Sybillian
What is it?
Sybillian is a twitter bot that can receive mentions or be included in conversations to analyze the account(s) to see what their bot score is based off of a BotOrNot score.
BotOrNot checks the activity of a Twitter account and gives it a score based on how likely the account is to be a bot. Higher scores are more bot-like.

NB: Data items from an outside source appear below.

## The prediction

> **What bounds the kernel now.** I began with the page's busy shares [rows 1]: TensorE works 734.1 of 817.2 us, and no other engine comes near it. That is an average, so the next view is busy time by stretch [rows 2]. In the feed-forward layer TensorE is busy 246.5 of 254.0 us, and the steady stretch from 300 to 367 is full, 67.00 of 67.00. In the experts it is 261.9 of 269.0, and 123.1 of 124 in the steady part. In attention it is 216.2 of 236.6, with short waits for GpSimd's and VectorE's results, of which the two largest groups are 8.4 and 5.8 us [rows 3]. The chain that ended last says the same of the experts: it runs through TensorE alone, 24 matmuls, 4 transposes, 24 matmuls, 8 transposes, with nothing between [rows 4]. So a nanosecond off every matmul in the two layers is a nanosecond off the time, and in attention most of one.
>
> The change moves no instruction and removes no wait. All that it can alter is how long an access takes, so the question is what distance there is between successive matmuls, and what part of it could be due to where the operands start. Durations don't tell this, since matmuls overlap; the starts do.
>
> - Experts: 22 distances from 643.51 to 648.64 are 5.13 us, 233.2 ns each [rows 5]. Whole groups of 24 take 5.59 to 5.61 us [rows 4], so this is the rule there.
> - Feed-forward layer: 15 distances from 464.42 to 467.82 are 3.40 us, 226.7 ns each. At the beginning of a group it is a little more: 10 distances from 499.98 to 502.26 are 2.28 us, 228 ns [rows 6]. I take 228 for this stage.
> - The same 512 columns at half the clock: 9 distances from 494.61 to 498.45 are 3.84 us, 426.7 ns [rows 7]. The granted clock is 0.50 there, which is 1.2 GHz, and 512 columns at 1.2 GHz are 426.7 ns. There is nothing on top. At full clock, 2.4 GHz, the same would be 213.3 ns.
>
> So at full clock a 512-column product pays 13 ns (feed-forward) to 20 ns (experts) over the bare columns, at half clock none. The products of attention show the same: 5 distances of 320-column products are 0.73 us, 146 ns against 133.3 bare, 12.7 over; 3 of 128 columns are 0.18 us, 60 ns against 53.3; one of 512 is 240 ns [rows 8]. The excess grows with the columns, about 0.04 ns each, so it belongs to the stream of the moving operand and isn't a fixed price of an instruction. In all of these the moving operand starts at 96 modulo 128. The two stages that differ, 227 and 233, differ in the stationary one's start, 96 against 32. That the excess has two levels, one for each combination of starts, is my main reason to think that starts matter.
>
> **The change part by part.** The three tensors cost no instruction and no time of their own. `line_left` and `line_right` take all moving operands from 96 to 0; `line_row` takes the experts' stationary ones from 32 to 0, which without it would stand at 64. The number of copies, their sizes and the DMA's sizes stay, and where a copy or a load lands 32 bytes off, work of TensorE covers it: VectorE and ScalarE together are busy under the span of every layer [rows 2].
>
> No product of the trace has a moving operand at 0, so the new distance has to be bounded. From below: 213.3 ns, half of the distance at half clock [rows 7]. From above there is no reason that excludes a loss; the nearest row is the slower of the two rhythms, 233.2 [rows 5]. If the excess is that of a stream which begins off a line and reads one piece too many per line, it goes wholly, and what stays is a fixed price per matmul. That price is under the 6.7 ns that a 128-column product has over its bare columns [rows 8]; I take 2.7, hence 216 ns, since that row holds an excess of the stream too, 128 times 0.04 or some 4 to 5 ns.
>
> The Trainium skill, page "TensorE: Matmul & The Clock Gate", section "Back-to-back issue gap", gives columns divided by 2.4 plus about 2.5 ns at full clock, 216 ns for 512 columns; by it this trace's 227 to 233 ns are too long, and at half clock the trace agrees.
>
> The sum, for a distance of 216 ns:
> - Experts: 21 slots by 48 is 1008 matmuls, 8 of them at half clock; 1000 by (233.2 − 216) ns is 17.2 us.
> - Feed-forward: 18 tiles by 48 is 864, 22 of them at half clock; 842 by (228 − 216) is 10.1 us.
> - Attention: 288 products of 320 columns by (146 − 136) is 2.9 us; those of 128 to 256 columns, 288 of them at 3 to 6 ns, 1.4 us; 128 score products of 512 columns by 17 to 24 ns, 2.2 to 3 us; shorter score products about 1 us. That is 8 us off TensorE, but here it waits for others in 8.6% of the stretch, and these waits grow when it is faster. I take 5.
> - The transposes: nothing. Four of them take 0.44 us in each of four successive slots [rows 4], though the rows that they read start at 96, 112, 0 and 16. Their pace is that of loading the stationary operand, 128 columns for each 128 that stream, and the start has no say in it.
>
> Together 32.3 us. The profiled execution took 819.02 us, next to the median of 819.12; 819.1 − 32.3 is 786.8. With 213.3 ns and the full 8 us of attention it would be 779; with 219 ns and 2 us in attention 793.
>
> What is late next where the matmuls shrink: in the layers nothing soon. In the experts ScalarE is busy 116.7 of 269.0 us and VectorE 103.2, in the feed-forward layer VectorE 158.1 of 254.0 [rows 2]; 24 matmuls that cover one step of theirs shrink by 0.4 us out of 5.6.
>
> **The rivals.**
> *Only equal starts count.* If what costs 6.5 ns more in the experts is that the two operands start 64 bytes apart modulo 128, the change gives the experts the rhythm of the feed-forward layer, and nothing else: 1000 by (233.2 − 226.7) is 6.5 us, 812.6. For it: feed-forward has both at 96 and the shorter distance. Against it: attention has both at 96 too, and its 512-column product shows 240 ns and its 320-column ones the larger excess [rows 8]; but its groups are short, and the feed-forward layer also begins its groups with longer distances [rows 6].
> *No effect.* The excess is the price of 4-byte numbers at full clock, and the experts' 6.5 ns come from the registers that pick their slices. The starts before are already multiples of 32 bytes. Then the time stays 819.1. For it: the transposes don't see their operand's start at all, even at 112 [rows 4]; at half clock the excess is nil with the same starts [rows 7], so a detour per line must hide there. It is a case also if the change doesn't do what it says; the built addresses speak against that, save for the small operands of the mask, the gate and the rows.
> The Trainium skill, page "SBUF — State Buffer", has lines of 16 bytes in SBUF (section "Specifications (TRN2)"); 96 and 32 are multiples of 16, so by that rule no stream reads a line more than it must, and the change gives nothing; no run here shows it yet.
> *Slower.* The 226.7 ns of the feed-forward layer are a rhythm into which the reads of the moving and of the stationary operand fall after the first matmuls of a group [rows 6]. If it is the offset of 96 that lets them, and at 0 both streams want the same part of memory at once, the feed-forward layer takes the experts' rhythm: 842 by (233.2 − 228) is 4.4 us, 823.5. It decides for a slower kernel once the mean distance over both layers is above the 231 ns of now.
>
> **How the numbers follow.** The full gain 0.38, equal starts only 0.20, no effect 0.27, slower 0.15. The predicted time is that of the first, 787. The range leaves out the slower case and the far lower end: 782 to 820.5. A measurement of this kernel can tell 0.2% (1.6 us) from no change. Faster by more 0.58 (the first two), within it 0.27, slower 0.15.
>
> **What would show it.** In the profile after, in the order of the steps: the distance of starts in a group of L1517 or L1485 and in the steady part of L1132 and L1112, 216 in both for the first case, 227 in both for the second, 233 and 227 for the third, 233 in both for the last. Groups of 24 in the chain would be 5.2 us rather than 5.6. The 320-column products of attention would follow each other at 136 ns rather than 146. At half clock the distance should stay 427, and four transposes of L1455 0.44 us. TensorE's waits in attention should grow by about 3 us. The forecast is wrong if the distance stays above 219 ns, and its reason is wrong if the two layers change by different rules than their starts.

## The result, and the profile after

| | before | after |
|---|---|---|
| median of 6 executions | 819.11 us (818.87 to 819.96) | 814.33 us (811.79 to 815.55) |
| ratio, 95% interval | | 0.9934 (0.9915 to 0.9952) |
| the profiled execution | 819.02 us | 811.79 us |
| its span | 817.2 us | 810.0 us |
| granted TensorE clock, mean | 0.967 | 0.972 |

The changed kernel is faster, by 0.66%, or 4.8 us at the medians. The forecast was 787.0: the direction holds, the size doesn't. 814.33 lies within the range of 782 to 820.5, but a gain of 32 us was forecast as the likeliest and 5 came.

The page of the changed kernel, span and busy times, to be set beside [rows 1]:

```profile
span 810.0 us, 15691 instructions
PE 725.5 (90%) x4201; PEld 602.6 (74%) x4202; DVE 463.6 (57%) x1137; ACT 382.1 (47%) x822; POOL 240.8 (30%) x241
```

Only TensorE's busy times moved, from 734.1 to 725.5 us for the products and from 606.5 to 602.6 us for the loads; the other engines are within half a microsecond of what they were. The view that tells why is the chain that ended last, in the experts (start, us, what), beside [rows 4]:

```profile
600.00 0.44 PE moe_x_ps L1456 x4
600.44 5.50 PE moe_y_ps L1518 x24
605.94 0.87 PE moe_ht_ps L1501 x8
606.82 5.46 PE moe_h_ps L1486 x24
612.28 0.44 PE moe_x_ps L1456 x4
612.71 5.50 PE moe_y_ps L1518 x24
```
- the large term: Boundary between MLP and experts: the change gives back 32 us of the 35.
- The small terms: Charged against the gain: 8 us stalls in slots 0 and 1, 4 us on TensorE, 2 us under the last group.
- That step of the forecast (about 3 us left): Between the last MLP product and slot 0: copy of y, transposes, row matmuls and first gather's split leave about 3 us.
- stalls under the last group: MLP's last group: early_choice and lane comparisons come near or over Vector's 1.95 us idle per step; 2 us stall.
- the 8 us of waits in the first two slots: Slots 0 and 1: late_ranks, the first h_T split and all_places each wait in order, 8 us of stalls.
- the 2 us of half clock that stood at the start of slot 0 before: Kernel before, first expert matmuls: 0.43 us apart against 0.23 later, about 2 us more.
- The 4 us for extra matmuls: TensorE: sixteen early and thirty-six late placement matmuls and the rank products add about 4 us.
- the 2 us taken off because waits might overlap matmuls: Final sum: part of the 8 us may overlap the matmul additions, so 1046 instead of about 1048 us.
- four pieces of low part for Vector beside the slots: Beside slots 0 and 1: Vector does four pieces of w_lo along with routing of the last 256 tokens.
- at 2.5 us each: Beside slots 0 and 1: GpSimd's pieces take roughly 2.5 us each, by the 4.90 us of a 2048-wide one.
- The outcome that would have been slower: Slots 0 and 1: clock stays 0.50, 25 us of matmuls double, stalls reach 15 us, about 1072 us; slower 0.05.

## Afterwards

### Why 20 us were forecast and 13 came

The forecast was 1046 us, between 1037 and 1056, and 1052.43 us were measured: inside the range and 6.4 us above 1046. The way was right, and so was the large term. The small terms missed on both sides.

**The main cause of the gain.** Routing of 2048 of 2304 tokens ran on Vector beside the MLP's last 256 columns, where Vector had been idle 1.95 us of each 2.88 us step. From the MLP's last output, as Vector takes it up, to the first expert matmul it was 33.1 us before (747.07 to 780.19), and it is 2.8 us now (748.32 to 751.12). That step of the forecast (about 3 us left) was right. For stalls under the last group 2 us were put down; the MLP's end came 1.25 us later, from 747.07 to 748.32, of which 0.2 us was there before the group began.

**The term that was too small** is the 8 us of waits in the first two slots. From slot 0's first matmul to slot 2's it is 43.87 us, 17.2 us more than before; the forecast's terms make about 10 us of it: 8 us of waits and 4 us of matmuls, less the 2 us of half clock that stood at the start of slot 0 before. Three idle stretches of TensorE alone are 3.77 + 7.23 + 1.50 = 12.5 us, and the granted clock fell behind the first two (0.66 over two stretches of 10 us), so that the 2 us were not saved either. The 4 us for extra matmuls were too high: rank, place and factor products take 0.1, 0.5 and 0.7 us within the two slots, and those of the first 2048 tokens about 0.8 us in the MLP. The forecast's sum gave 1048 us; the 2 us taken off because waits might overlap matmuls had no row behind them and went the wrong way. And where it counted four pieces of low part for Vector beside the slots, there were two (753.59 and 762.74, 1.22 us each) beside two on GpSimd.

BotOrNot accomplishes this goal by the use of Random Forest to do ensemble learning via a multitude of Decision Trees. The model is then trained with 'known bots' and 'known human' accounts to build a heuristic decision tree model that nullifies bias. Sybillian's role is to present BotOrNot accounts to test against this ensemble and provides a score for multiple factors, including:
- content classification
- friend classification
- network classification
- sentiment classification
- temporal classification
- user classification
- language agnostic classification
For further details, you can reference the Indiana University Publications.
What is it's purpose?
I built Sybillian because I wanted to offhand check the "truthiness" of accounts that were pushing a specific topic or idea. Whether it be for marketing or otherwise.
How can it be used?
You can either directly mentions @SybilDetector with a username. ex:
@SybilDetector @SwiftOnSecurity
and receive a response back:
@Decad3nce SwiftOnSecurity has a bot score of 0.45. Classification of 'might be a bot'. See
https://t.co/upkHRBwQ4S
Or, you can add it as a reply to a twitter "thread" to see the percentage of participants (including retweeters) ex resp:
@Decad3nce the conversation of 76 contributors contains 4 probable bots, percentage of bots in conversation 5.26315789474.
How can I deploy my own?
- Create a Twitter Application.
- Populate
credentils.py
with your tokens and shared secrets from the application creation. - Run locally by creating a virtual environment and
pip install
the active directory. - Run remotely by hosting the application on whatever server of your choosing.
Isn't this just a shell for BotOrNot?
Yes, yes it is. But it also allows the process of 'harvesting' bot data to be further decentralized.
Future plans?
- Move away from local sql db to a generic and pluggable backend for caching that can be hosted remotely. Then allow surrogate bots to provide data to that central cache.